Figure 4. Centre of gravity and decrease in relative angles during a squat.

Discussion

Biomechanics and Research

Biomechanics has assisted in the research of a squat as biomechanics gives a person a greater understanding of the internal and external forces that act on a body during a movement. A study was conducted that compared a traditional squat, a box squat and powerlifting squat. This study demonstrated several things such as the characteristics of different squat variations and what muscles are recruited in the different squat variations and goes quite into depth of the biomechanical differences between the squat variations.
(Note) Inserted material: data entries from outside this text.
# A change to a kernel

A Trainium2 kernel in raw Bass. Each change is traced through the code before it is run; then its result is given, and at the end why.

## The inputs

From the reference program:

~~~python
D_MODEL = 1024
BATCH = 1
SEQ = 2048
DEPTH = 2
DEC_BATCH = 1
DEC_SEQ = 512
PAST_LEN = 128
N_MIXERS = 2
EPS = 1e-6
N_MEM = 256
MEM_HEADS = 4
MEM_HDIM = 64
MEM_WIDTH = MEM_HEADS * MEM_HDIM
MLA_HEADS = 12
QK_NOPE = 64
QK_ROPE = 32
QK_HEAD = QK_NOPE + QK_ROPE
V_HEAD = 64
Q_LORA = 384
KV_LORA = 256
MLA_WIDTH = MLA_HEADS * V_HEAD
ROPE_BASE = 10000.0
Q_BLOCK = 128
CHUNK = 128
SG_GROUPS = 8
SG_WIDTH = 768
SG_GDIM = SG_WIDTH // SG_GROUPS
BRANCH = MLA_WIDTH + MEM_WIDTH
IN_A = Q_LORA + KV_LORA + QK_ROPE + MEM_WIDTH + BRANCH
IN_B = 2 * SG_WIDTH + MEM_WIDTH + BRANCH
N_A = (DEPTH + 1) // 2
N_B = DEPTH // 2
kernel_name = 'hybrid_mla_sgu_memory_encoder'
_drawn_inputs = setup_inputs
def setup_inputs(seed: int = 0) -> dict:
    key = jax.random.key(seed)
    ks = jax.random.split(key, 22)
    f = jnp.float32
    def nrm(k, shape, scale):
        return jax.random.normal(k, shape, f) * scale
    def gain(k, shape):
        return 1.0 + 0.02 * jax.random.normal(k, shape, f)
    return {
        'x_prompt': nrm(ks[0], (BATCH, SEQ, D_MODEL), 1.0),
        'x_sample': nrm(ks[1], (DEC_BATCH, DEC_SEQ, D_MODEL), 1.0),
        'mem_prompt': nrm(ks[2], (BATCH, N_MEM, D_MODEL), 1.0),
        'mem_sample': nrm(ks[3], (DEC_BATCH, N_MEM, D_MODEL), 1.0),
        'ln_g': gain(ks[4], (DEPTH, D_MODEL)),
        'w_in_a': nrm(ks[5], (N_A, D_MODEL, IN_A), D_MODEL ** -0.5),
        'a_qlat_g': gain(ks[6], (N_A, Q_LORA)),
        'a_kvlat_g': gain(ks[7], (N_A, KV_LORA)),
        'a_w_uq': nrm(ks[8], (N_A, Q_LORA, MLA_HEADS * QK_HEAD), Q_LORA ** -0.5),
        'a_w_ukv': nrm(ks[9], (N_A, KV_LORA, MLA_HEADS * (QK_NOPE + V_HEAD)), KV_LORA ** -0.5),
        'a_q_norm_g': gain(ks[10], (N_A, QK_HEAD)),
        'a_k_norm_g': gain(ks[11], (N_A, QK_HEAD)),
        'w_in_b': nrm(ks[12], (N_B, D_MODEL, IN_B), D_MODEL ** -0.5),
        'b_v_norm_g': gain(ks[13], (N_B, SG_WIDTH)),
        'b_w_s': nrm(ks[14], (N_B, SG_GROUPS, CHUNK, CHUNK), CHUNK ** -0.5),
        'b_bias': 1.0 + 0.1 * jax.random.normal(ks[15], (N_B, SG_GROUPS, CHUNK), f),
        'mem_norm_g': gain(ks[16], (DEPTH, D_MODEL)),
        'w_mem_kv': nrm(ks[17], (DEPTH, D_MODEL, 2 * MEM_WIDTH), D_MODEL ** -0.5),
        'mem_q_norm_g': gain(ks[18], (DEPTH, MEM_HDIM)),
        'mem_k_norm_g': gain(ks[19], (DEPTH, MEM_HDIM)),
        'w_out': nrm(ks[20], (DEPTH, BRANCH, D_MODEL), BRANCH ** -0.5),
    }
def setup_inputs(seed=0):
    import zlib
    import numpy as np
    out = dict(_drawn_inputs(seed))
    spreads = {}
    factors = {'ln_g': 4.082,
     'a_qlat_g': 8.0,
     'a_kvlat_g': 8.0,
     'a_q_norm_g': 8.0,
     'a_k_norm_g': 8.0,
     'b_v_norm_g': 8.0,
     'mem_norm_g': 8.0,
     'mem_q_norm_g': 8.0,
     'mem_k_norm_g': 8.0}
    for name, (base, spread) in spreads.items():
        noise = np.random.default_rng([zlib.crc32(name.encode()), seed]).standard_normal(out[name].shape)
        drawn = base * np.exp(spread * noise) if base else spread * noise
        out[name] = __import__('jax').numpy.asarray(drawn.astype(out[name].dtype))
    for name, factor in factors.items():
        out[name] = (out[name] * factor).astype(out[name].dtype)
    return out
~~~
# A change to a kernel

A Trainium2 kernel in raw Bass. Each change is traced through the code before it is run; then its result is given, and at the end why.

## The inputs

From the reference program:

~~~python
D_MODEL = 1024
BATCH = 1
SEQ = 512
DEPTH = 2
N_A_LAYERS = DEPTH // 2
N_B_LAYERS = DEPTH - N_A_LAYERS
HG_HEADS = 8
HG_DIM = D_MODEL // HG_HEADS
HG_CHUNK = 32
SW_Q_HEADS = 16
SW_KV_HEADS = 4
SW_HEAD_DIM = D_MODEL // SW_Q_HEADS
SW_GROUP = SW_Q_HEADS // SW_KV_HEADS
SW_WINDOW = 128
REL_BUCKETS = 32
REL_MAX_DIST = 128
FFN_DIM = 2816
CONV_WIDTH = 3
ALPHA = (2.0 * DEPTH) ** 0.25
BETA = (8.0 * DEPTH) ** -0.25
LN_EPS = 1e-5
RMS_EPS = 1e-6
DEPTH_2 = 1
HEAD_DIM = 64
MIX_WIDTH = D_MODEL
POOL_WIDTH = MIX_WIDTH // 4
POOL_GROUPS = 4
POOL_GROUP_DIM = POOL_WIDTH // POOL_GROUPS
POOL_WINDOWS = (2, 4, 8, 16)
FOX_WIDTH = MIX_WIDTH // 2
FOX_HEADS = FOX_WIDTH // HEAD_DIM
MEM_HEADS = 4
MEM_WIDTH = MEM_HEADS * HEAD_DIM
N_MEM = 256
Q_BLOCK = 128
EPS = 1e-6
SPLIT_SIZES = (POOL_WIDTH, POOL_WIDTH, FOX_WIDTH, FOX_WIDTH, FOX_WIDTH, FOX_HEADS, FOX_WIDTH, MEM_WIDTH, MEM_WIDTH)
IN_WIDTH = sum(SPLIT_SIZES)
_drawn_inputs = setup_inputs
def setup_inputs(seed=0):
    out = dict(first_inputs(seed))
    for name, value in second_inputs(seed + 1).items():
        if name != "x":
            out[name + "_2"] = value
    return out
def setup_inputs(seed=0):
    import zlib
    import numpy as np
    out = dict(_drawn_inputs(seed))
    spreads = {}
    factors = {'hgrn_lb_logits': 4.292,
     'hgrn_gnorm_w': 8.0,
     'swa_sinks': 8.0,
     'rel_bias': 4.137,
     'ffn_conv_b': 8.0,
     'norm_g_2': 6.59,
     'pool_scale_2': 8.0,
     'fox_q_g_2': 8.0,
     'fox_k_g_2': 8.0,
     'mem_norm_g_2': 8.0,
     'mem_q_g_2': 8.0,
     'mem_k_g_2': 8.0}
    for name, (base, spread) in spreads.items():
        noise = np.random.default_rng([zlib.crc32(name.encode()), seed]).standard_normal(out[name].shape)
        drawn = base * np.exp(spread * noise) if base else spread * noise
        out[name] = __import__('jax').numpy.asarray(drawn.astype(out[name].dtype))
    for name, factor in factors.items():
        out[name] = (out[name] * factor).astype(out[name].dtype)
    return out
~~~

The study showed that a powerlifting squat had a more obvious upper torso lean and is more likely to recruit more muscles that surround the hips due to having a wider stance (Swinton, Lloyd, Keog, Agouris & Stewart, 2012). This type of research can be beneficial as it shows that biomechanics can assist a person in understanding what muscles are activated and when during a squat, it allows them to gain a greater understanding of the different types of squats, the actual squat movement itself and can assist in the improvements of technique in a squat.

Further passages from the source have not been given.